Choosing an Embedding Provider¶

Use OpenAI when:

You need high-quality general-purpose embeddings
You’re already using OpenAI for LLMs
You want reliable, well-tested embeddings
Cost is not the primary concern

Use VoyageAI when:

You have domain-specific content (finance, legal, code)
You need flexible embedding dimensions
You want specialized models for your use case
You need multilingual support

Use MGTE when:

You want to run embeddings locally
You need offline operation
You want to avoid API costs
You have GPU resources available
Privacy is a concern

Performance Comparison¶

Provider	Speed	Quality	Cost
OpenAI	Fast	High	API calls
VoyageAI	Fast	Specialized	API calls
MGTE	Medium	Good	Free (local)

Building Custom Embeddings¶

Implement IEmbedding interface:

from arshai.core.interfaces.iembedding import IEmbedding, EmbeddingConfig
from typing import List, Dict, Any

class CustomEmbedding(IEmbedding):
    """Custom embedding implementation."""

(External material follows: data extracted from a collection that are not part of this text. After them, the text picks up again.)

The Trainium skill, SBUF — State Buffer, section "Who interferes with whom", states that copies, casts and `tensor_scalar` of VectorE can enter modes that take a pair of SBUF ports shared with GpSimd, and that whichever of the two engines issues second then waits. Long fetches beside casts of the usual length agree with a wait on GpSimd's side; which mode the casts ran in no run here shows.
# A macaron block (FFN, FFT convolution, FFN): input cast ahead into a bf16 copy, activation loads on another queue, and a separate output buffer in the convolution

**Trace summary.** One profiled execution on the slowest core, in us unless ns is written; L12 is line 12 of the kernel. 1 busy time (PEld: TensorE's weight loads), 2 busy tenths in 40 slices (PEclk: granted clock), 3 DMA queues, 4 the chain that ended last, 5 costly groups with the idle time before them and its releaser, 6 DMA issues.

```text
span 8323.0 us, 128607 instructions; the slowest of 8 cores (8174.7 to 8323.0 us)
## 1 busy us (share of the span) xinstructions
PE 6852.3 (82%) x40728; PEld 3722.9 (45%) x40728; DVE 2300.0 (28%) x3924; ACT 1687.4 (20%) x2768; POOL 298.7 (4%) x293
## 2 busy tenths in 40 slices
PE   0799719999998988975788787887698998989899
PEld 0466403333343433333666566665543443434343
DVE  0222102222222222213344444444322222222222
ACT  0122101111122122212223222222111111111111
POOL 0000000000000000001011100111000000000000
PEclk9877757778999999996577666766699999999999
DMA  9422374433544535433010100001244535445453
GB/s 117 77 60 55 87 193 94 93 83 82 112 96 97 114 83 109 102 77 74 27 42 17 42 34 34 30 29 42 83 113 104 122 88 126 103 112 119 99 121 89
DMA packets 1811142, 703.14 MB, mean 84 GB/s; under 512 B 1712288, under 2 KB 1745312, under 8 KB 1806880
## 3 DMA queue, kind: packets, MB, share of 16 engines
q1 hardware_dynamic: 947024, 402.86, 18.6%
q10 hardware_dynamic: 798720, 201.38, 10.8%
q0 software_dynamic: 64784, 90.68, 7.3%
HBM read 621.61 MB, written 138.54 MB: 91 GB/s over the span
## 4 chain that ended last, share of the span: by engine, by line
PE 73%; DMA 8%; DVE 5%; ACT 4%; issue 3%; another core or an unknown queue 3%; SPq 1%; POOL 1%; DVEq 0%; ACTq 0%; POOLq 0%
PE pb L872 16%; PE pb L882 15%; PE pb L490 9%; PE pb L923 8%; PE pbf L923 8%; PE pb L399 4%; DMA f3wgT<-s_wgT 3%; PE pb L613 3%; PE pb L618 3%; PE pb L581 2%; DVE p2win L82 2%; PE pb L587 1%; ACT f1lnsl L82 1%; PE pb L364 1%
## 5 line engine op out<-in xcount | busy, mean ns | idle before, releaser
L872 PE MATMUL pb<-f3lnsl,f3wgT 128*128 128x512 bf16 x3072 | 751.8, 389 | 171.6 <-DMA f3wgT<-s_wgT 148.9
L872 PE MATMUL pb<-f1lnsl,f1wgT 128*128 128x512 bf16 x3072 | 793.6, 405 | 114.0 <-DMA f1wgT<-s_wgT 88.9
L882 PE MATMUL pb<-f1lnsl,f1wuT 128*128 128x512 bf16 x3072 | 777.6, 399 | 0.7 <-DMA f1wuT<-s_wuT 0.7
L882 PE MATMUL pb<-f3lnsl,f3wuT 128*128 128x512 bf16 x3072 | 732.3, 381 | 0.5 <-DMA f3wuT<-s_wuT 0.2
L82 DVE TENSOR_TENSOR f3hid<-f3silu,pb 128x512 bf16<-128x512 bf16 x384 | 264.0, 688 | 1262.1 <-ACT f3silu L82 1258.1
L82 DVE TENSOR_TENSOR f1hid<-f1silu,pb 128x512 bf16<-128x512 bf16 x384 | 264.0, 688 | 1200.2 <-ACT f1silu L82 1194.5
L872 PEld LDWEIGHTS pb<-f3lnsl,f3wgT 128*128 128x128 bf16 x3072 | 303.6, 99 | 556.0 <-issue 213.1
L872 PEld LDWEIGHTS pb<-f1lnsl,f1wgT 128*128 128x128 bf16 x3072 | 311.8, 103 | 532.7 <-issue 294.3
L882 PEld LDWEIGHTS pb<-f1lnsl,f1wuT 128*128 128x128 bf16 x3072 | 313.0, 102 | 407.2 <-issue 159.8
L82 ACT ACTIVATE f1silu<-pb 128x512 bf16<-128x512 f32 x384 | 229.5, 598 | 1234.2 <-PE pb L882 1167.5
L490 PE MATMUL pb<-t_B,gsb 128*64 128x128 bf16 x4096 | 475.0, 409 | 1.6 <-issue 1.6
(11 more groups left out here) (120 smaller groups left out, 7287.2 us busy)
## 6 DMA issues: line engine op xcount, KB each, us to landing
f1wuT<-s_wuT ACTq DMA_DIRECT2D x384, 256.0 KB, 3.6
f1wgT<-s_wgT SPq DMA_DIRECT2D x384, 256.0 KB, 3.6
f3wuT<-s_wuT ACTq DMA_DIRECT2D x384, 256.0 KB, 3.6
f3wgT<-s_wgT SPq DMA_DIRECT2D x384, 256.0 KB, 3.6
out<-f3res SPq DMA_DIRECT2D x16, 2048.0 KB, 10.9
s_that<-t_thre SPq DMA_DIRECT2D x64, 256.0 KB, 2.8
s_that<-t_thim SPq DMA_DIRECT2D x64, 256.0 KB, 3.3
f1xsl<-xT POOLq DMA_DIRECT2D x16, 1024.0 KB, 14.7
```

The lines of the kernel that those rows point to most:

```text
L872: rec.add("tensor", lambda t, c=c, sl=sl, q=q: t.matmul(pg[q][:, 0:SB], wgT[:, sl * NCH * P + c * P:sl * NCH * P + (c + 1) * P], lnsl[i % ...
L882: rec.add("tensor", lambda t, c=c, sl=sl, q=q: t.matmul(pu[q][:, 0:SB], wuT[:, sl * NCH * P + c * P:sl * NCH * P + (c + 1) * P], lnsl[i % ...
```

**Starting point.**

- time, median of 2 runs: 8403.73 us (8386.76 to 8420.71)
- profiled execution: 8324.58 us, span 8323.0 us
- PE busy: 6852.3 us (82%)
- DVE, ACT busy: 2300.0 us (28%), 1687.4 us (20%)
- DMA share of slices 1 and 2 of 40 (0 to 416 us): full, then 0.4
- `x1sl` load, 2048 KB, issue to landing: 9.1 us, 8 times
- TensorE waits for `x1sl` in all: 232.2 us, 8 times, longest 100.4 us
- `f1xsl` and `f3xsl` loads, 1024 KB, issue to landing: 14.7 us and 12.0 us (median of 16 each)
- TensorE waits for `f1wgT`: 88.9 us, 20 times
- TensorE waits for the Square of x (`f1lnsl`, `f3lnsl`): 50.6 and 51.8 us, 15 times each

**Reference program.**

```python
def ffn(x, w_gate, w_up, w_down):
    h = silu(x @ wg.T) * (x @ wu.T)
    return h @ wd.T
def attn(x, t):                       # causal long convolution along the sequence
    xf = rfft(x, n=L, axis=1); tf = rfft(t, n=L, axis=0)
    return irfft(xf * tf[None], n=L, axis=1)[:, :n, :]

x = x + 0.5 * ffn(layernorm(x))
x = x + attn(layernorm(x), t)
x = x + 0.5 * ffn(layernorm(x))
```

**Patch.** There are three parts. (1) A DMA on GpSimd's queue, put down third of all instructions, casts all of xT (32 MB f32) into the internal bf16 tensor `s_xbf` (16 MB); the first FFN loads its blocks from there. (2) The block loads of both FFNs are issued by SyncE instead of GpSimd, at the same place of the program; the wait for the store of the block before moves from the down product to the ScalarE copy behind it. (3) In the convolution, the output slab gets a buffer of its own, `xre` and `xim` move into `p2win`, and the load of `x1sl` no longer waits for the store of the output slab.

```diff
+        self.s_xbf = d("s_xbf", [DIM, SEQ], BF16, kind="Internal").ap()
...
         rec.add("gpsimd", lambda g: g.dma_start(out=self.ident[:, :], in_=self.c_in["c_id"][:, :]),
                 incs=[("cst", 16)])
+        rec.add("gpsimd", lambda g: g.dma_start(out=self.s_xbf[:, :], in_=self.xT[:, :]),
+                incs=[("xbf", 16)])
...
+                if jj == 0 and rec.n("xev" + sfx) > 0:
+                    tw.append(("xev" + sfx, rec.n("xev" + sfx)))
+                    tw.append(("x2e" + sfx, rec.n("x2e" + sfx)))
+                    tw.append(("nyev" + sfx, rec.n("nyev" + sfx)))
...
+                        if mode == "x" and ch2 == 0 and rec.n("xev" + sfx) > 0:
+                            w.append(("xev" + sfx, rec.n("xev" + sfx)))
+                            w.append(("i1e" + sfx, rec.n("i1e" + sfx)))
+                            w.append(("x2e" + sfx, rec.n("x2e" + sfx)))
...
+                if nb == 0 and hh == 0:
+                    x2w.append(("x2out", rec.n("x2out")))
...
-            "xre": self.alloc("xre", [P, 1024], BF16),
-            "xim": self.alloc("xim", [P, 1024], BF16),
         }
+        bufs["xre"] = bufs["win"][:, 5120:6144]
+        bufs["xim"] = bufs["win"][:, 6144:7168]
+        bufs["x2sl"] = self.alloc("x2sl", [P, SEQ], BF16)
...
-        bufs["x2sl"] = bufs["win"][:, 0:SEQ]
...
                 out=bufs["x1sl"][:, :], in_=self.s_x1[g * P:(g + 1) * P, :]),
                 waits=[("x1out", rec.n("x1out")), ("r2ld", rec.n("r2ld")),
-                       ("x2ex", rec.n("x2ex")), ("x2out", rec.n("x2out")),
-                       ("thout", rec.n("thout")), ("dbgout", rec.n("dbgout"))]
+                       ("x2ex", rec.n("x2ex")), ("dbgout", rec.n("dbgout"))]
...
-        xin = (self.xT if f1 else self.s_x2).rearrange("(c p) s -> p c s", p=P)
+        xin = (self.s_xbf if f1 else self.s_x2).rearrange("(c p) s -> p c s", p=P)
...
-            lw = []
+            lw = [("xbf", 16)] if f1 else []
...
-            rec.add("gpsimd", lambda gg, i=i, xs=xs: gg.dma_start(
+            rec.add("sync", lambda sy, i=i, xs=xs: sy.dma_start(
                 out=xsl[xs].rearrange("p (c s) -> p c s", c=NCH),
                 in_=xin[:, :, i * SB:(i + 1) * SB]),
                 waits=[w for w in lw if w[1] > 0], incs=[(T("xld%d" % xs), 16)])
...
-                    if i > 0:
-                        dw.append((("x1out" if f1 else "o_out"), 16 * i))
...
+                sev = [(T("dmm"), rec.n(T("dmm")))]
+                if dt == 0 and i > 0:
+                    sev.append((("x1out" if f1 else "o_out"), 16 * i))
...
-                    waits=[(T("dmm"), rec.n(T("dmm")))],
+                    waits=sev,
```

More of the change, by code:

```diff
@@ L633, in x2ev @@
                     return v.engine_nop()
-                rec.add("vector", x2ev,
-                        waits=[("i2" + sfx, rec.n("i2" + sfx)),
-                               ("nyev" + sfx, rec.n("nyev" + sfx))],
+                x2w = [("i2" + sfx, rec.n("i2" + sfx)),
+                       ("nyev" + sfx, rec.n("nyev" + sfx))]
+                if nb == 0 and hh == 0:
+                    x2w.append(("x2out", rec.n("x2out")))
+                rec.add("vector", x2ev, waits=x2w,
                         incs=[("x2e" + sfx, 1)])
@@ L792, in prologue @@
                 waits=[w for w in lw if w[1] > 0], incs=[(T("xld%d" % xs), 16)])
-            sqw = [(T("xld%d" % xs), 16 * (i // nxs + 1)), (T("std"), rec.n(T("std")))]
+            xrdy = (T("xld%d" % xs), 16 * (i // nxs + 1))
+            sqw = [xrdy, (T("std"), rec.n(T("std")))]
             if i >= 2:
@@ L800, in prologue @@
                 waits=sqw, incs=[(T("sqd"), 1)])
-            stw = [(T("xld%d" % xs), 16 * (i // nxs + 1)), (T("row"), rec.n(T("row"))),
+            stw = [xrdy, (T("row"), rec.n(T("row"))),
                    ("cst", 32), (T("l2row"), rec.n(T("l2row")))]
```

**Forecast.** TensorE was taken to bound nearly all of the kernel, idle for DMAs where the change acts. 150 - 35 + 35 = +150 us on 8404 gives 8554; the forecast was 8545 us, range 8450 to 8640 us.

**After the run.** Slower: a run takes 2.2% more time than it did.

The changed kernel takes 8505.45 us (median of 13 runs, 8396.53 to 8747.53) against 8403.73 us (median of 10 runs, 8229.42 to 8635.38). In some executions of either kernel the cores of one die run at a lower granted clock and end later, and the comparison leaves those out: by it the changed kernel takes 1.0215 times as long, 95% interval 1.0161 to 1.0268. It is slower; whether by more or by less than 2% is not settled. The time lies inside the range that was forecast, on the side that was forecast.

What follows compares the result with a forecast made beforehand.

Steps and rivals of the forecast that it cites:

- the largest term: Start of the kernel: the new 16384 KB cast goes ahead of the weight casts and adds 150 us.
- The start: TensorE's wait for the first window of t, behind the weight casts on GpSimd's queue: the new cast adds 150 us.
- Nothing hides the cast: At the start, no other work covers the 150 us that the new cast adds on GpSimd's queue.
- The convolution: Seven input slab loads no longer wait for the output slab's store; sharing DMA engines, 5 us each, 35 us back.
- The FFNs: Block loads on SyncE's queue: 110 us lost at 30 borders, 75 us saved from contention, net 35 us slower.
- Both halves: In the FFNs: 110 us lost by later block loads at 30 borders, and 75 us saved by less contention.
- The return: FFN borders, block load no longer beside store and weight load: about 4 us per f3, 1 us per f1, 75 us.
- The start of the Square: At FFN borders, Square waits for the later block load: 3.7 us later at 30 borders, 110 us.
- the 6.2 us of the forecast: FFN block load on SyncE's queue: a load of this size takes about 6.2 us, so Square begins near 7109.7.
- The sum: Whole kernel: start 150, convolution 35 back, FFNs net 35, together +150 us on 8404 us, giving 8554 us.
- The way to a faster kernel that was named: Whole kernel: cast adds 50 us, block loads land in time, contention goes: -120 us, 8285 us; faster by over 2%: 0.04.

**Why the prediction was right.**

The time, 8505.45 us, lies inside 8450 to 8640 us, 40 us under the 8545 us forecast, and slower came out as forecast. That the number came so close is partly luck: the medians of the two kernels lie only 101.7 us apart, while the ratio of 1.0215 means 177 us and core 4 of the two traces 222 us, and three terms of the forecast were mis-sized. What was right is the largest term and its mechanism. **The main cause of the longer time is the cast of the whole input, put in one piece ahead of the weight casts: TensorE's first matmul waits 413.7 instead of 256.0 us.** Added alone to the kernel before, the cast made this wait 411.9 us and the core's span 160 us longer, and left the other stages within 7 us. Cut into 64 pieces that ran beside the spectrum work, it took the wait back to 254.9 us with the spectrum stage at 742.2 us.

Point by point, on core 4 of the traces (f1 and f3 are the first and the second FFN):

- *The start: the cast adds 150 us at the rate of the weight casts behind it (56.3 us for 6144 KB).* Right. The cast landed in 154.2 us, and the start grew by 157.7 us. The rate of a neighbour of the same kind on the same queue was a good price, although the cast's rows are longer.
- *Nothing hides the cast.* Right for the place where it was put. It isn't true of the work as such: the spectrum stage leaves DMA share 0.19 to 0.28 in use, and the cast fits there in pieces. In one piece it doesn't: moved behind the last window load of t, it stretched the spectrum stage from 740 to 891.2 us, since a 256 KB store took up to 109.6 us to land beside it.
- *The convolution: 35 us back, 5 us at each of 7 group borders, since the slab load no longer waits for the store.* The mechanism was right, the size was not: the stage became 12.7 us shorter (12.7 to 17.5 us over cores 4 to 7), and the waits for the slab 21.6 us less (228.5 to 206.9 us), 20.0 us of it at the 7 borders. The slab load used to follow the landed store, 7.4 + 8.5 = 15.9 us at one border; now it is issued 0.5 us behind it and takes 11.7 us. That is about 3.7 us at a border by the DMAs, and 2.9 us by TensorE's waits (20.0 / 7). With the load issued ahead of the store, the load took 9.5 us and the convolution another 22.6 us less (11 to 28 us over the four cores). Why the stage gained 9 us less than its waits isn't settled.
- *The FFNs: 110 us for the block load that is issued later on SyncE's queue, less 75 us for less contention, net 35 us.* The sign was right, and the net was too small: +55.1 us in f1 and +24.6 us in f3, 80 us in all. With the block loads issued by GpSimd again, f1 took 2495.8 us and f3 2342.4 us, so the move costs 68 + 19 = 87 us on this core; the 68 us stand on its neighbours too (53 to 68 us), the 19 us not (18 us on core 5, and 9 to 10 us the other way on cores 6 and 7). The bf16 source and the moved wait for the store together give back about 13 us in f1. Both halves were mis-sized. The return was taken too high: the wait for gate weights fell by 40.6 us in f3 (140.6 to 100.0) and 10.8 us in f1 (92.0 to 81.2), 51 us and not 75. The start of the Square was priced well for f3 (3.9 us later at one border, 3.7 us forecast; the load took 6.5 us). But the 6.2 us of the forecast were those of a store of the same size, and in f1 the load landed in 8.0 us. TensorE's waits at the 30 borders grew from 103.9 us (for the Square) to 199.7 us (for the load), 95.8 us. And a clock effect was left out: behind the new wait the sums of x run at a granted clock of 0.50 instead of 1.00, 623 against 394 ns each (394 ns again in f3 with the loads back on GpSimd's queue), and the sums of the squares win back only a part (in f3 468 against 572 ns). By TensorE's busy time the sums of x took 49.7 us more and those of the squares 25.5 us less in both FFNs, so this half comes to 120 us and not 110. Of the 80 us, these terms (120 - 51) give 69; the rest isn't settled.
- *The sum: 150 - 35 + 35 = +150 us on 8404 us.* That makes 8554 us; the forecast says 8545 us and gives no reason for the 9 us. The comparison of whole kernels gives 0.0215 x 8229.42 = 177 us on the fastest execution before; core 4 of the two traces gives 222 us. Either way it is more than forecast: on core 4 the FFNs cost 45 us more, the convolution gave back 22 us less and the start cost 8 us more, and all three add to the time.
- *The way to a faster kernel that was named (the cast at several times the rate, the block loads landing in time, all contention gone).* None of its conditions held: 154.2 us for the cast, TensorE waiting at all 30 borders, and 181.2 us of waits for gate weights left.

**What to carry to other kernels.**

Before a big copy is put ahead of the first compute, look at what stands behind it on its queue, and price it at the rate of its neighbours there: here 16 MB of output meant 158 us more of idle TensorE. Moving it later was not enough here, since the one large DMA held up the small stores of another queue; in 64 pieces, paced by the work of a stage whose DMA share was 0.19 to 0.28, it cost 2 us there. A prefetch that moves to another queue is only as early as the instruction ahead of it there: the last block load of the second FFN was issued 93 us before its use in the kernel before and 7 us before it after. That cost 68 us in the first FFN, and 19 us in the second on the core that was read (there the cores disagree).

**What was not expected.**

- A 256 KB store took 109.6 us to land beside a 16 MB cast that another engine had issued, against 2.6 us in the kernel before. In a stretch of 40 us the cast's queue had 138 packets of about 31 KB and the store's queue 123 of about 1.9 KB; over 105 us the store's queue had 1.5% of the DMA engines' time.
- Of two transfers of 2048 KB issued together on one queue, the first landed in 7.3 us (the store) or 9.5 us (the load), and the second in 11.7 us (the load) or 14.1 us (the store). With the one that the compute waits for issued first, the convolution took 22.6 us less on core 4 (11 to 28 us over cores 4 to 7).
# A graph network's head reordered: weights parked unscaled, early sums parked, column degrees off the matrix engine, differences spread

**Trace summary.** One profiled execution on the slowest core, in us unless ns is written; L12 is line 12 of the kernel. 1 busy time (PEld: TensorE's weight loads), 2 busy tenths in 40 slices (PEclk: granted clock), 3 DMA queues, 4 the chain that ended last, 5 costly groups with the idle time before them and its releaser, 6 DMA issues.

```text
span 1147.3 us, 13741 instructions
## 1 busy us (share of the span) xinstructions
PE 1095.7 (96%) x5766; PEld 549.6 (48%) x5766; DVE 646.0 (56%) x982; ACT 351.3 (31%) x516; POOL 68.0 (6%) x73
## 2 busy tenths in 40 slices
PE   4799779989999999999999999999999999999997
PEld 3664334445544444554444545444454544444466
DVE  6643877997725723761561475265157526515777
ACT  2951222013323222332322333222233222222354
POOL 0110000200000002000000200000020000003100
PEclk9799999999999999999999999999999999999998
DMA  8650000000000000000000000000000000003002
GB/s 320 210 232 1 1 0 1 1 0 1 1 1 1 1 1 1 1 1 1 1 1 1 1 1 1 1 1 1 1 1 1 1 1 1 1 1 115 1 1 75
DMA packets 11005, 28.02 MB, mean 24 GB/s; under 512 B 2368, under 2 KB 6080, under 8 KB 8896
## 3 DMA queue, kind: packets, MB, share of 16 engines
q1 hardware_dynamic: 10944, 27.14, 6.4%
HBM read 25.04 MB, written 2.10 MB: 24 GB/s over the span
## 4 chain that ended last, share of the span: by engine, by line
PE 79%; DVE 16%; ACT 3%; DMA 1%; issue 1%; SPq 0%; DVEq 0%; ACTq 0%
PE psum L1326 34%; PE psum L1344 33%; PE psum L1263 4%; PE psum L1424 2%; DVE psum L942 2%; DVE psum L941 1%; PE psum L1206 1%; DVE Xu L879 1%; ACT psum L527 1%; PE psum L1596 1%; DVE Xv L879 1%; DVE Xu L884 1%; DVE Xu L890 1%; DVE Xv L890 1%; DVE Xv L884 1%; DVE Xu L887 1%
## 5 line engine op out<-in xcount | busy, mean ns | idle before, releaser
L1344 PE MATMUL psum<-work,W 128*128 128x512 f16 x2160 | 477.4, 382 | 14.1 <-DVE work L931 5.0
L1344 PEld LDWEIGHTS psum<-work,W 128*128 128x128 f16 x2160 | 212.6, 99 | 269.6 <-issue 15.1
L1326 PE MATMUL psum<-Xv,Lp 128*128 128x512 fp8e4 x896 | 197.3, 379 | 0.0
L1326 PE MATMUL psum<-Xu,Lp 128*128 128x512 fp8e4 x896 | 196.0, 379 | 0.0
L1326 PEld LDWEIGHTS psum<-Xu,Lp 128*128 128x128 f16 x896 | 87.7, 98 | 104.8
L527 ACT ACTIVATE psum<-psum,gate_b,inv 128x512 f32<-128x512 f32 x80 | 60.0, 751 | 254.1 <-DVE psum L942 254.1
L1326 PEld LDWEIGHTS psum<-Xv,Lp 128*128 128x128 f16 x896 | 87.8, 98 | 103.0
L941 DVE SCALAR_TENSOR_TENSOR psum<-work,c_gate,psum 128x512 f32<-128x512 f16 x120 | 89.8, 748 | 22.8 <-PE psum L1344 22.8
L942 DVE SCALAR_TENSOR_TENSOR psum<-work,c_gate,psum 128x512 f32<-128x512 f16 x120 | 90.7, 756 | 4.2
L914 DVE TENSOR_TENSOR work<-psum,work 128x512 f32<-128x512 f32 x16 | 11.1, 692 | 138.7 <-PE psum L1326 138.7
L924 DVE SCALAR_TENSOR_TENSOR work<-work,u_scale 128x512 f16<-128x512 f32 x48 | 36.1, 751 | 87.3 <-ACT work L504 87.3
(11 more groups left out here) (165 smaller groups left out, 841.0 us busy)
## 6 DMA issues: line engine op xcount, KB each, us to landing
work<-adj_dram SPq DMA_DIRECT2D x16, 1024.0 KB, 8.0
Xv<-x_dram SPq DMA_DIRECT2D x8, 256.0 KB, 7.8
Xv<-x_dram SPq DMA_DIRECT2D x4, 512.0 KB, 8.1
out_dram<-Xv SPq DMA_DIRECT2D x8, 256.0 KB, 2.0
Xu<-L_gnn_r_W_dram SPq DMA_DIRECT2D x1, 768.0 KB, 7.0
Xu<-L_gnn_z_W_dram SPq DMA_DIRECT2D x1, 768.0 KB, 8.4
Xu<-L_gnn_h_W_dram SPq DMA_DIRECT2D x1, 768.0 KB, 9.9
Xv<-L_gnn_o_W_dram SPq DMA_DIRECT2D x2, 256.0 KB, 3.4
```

    def __init__(self, config: EmbeddingConfig):
        self.model_name = config.model_name
        self.batch_size = config.batch_size
        self._dimension = 768  # Your model's dimension

    @property
    def dimension(self) -> int:
        return self._dimension

    def embed_documents(self, texts: List[str]) -> Dict[str, Any]:
        """Embed multiple documents."""
        # Your implementation here
        embeddings = [self._embed_single(text) for text in texts]

        return {
            "embeddings": embeddings,
            "total_tokens": len(texts) * 100  # Approximate
        }

    def embed_query(self, text: str) -> Dict[str, Any]:
        """Embed single query."""
        embedding = self._embed_single(text)

        return {
            "embedding": embedding,
            "total_tokens": 100  # Approximate
        }

    def _embed_single(self, text: str) -> List[float]:
        """Your embedding logic."""
        # Implement your embedding generation
        pass

    async def embed_documents_async(self, texts: List[str]) -> Dict[str, Any]:
        """Async version."""
        return self.embed_documents(texts)

    async def embed_query_async(self, text: str) -> Dict[str, Any]:
        """Async version."""
        return self.embed_query(text)

Best Practices¶

Consistent Models Use the same embedding model for documents and queries.
Batch Processing Process multiple documents at once for better performance.
Cache Results Cache embeddings for frequently accessed documents.
Error Handling Implement retry logic for API-based embeddings.
Monitor Costs Track API usage for cost management.
Choose Appropriate Dimensions Higher dimensions = better quality but more storage/compute.
Test Different Providers Benchmark providers for your specific use case.

Integration with Vector Databases¶

See Vector Database - Milvus Client for using embeddings with vector stores.

# Quick example
from arshai.embeddings.openai_embeddings import OpenAIEmbedding
from arshai.vector_db.milvus_client import MilvusClient

# Create embedder
embedder = OpenAIEmbedding(EmbeddingConfig(model_name="text-embedding-3-small"))

# Generate embeddings
documents = ["Doc 1", "Doc 2", "Doc 3"]
result = embedder.embed_documents(documents)

# Store in vector database
# (See vector-databases documentation for details)

Next Steps¶

Vector Storage: See Vector Database - Milvus Client for storing and searching embeddings
RAG Systems: Build retrieval-augmented generation systems
Semantic Search: Implement semantic search for your application

Remember: These are reference implementations. The framework provides the IEmbedding interface - you can implement it for any embedding provider or custom model.